Table 1. Chemical characteristics of the composts and compost supplements (sorghum rhizosphere soil and roots, chicken manure).
2.3 Treatments and field experimental design
The treatments included the four compost types—Comp-1, Comp-2, Comp-3, and Comp-4—prepared from February to June, along with BPR, calcined BPR (Cal-BPR), triple super phosphate (TSP), and a control with no phosphorus input (Control). The experiment was arranged in a completely randomized block design with five replications each. The composts were applied at 2.5 t ha−1 during sowing. Based on their nutrient contents (Table 1), Comp-1, Comp-2, Comp-3, and Comp-4 supplied 27, 16, 35, and 22 kg N ha−1; 54, 23, 48, and 29 kg P2O5 ha−1; and 87, 59, 58, and 103 kg K2O ha−1, respectively. Since the region’s nutrient requirements are 37 kg N ha−1, 23 kg P2O5 ha−1, and 14 kg K2O ha−1 (AGRA, 2018), additional phosphorus and potassium application was unnecessary. Urea was added to the compost treatments to standardize nitrogen to 37 kg N ha−1. The quantities for the BPR, Cal-BPR, and TSP treatments were calculated to provide 23 kg P2O5 ha−1, with urea and KCl added to meet nitrogen and potassium requirements. The Control received urea and KCl for nitrogen and potassium, but no phosphorus. The experimental site was prepared by plowing to a depth of approximately 15 cm using an animal-drawn plow. Harrowing was done before arranging the eight treatments in the experimental layout, with each plot measuring 6 m × 4 m and 1 m spacing. All amendments were applied at sowing, except for nitrogen and potassium, which were applied 15 days after sowing (DAS). The compost was broadcast and lightly incorporated into the soil with a hoe. The effects of these treatments on the growth of sorghum [Sorghum bicolor (L.) Moench], a staple food crop in Burkina Faso, were evaluated using the Sariasso 11 variety, commonly grown in the region, planted at a density of 0.4 m × 0.8 m (31,250 ha−1). Planting was carried out on July 18, 2022, following a 22.5 mm rainfall.

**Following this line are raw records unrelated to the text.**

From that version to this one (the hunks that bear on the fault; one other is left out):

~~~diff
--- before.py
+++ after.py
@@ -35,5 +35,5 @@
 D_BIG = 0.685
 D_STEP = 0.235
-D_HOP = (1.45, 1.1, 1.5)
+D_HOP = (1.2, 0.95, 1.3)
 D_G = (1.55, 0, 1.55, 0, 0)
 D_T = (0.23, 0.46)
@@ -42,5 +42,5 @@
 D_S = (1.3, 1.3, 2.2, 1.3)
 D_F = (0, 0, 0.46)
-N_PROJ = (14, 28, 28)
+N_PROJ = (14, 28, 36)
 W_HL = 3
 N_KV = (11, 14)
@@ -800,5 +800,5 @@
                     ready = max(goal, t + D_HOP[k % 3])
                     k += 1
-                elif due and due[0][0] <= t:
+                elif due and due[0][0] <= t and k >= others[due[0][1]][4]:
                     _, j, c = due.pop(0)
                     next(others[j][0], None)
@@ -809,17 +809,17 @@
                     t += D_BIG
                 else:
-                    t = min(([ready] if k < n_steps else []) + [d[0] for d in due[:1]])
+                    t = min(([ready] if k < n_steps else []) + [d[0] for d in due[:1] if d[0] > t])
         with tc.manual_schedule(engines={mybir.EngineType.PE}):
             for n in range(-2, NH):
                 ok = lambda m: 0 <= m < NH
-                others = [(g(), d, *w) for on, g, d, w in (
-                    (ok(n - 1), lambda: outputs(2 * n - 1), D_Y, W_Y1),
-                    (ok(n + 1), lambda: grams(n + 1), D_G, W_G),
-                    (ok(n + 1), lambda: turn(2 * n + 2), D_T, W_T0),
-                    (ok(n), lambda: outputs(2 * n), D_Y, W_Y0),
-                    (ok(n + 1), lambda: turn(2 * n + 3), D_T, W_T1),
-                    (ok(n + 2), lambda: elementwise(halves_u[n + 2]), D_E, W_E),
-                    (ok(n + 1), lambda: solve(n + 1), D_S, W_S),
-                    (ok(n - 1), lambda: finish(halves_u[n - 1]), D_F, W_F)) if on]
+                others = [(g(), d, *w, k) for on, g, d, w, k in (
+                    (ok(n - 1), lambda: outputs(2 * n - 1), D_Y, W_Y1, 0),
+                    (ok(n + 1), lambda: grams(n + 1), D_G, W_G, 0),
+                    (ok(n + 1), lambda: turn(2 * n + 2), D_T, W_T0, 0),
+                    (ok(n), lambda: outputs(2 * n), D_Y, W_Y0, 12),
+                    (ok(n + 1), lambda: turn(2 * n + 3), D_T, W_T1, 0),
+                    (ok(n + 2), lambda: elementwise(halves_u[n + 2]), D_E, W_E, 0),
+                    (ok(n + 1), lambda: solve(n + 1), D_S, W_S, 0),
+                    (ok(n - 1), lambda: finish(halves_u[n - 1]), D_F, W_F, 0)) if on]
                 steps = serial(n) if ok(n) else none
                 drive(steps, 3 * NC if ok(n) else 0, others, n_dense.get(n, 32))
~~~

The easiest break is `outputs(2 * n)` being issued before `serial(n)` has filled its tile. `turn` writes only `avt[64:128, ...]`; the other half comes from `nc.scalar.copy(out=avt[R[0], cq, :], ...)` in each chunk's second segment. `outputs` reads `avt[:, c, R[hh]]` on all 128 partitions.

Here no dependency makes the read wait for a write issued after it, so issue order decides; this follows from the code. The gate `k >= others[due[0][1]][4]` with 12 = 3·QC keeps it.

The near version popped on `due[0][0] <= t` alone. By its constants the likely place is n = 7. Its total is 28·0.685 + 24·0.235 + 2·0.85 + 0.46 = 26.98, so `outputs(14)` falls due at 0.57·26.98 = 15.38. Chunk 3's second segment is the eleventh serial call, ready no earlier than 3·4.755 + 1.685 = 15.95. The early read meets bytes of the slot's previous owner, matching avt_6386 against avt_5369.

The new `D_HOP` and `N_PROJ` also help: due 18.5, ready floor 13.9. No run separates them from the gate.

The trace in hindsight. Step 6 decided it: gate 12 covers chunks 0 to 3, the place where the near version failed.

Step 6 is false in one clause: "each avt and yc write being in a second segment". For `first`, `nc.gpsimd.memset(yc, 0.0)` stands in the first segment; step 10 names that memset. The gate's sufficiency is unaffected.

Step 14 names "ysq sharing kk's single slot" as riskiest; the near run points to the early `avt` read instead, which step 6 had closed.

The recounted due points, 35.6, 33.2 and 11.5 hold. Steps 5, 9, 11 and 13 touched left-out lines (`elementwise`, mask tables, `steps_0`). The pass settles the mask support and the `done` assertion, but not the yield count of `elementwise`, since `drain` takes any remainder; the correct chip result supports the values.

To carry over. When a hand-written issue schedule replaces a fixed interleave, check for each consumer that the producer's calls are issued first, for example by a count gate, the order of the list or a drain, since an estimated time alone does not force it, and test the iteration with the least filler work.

2.4 Soil sampling during field trial
Weeds were consistently removed during the experiment. Composite samples of the sorghum rhizosphere and bulk soil were collected at 42, 70, and 120 DAS. Rhizosphere soil was collected by randomly selecting three sorghum plants from the plot borders, uprooting them, and carefully retrieving the soil adhering to roots with a paintbrush after shaking to remove loose soil. Special care was taken to avoid root damage and prevent the possible influence of root exudates on soil microbial abundance and diversity (Zhao et al., 2021). The collected rhizosphere soil was thoroughly mixed and a portion of approximately 15 g was kept at −20°C until DNA extraction and subsequent molecular analysis. The remaining rhizosphere soil was dried in an oven and used for chemical analysis. Similarly, the bulk soil obtained from three sub-samples collected from the center of the plots at 0–10 cm depth underwent the same processing. The bulk soil was used exclusively to determine microbial abundance.

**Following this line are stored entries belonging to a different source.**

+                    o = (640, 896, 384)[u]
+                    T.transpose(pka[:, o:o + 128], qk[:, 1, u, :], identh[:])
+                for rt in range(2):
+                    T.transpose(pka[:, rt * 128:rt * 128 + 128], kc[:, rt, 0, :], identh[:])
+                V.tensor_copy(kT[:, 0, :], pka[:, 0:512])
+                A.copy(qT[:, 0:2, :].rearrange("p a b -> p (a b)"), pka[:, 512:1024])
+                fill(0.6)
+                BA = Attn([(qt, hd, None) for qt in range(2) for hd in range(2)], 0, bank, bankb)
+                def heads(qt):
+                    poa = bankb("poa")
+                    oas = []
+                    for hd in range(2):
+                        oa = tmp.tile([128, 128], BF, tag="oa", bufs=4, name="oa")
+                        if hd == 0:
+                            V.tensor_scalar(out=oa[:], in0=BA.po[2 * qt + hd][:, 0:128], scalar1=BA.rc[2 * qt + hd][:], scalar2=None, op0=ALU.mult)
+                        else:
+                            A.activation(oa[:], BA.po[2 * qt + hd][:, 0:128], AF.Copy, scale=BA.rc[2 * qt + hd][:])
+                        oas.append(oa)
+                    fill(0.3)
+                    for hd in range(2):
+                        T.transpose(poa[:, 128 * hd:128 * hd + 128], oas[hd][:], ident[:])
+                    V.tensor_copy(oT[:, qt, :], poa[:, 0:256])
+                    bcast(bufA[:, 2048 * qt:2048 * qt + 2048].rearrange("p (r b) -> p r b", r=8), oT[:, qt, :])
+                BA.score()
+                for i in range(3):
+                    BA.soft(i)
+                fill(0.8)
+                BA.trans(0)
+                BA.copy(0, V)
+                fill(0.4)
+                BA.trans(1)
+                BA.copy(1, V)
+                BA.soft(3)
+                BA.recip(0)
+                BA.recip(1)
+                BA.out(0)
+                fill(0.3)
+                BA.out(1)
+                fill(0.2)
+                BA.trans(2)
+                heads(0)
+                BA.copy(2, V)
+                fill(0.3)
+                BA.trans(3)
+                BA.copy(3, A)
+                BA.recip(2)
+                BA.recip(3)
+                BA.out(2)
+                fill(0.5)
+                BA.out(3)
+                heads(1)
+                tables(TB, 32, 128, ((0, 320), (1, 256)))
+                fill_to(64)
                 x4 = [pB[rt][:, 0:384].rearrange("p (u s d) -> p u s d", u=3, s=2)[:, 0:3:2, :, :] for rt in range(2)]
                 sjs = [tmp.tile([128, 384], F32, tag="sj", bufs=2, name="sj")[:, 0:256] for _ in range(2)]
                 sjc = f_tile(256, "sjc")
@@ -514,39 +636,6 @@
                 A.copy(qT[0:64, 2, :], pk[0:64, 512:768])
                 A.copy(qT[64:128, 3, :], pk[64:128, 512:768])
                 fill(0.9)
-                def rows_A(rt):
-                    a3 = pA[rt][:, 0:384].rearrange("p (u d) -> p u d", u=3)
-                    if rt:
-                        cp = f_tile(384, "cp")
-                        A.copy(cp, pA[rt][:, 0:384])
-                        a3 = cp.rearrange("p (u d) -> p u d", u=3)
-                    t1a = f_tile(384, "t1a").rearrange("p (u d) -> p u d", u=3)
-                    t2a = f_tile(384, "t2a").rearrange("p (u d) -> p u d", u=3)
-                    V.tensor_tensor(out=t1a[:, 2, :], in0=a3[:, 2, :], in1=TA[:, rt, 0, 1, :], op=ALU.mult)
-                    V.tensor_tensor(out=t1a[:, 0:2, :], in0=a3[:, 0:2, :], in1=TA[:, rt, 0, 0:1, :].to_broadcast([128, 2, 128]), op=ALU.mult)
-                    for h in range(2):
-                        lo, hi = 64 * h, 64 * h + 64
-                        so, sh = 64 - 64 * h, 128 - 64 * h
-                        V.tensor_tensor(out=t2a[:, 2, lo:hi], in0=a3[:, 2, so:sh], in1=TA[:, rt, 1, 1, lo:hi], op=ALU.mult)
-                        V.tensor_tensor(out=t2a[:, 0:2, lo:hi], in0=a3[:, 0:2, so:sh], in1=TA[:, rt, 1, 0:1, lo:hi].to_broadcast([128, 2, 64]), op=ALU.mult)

2.5 Evaluation of sorghum biological yields
Sorghum was harvested at 120 DAS by cutting plants from the central area of the plots, which potentially contained 27 plant hills. The panicles and stems were air-dried for 4 weeks, and their dry weights were measured. The panicles were then dehulled, and the grain dry weights were determined. The thousand-grain weight was obtained by counting the grains in triplicate using a seed counter (NUMIGRAL GTEP, France) and measuring their weight. Biological yield, representing the combined biomass and grains of the entire plant, was evaluated along with the harvest index, which indicates the ratio of grain yield to biological yield (Poker et al., 2020). Assessing parameters such as grain yield, individual grain weight, overall biomass, and resource allocation provides insights into the productivity and efficiency of sorghum, encompassing grain production and plant growth.

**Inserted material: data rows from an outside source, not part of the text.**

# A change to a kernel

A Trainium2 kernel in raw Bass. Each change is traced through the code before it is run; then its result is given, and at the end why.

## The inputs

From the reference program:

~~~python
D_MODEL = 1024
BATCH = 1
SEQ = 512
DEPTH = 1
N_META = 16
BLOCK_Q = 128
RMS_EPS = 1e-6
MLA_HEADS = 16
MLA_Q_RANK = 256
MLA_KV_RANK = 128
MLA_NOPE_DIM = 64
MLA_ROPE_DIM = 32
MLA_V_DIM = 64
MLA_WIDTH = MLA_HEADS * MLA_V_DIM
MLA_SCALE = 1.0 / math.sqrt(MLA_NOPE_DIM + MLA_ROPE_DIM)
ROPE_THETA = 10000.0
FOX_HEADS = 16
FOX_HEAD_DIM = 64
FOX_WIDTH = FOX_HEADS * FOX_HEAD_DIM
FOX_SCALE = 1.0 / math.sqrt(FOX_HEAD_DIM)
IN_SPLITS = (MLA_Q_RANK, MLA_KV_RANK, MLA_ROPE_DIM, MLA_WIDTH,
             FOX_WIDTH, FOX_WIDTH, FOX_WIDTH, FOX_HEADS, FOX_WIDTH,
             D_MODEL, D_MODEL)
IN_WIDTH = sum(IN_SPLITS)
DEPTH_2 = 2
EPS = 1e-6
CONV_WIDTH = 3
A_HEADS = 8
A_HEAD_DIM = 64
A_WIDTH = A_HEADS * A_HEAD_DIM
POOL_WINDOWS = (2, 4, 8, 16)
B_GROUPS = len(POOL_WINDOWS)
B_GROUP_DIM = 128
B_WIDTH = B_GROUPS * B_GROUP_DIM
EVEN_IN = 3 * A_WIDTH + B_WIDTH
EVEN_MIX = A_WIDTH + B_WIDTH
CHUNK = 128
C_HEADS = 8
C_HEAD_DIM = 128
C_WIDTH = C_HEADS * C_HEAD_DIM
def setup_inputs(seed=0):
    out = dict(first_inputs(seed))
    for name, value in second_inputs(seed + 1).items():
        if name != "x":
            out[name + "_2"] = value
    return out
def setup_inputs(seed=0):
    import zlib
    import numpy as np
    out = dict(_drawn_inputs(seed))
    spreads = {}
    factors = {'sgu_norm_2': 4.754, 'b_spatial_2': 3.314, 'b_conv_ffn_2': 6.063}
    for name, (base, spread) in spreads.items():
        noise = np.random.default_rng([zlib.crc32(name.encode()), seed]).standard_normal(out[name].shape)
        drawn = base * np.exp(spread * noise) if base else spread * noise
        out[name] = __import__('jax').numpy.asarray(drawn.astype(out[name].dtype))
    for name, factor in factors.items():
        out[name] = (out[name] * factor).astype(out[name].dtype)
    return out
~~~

2.6 Soil and plant chemical analysis
Rhizosphere soil samples and sorghum grains were processed and analyzed at the National Soil Office in Burkina Faso (BUNASOL). Soil samples were ground and then sieved through a 2-mm mesh and a 1-mm mesh to prepare them for various chemical analyses, including organic carbon, total nitrogen, total phosphorus, available phosphorus, pH (using the 1-mm sieved soil), exchangeable bases, and cation exchange capacity (CEC) using the 2-mm sieved soil. Similarly, sorghum grains were ground and powdered before the total phosphorus content was quantified.
The total phosphorus and nitrogen contents of soil and grain samples were assessed through the Kjeldahl method, involving the hot mineralization of 1 g Kjeldahl (1883), followed by colorimetric quantification (Houba et al., 1988). Available soil phosphorus was extracted using the Bray I method (Bray and Kurtz, 1945) and measured at 720 nm using the molybdate-blue method with a spectrophotometer (UV-6300PC Double Beam Spectrophotometer, China). Soil organic carbon was extracted following Walkley and Black (1934) and quantified at 650 nm using the same spectrophotometer. Exchangeable bases were extracted using a solution of 0.01 M Ag(H2NCSNH)22+ as described by Pleysier and Juo (1980), and the concentrations of magnesium (Mg2+) and calcium (Ca2+), along with cation exchange capacity (CEC), were measured using an Atomic Absorption Spectrometer (PerkinElmer, France). The concentrations of sodium (Na+) and potassium (K+) were assessed utilizing a flame photometer (pfp7 flame photometer, UK), and soil pH was measured using a compact pH meter (LAQUAtwinpH-22, Horiba Scientific, Japan) after creating a soil-water slurry with a 1:2 ratio.
2.7 Soil DNA extraction and quantification of microbial genes
Soil genomic DNA was extracted using the DNeasy PowerSoil Pro Kit (QIAGEN, Germany) at INERA in Burkina Faso following standard protocols. Soil moisture content was simultaneously determined during the DNA extraction after oven-drying about 1 g of soil at 70°C for 72 h. Molecular analysis of the extracted DNA was performed in Japan after obtaining a material transfer agreement and approvals from plant quarantine offices in Burkina Faso and Japan, ensuring compliance with regulations for the safe transfer of biological materials.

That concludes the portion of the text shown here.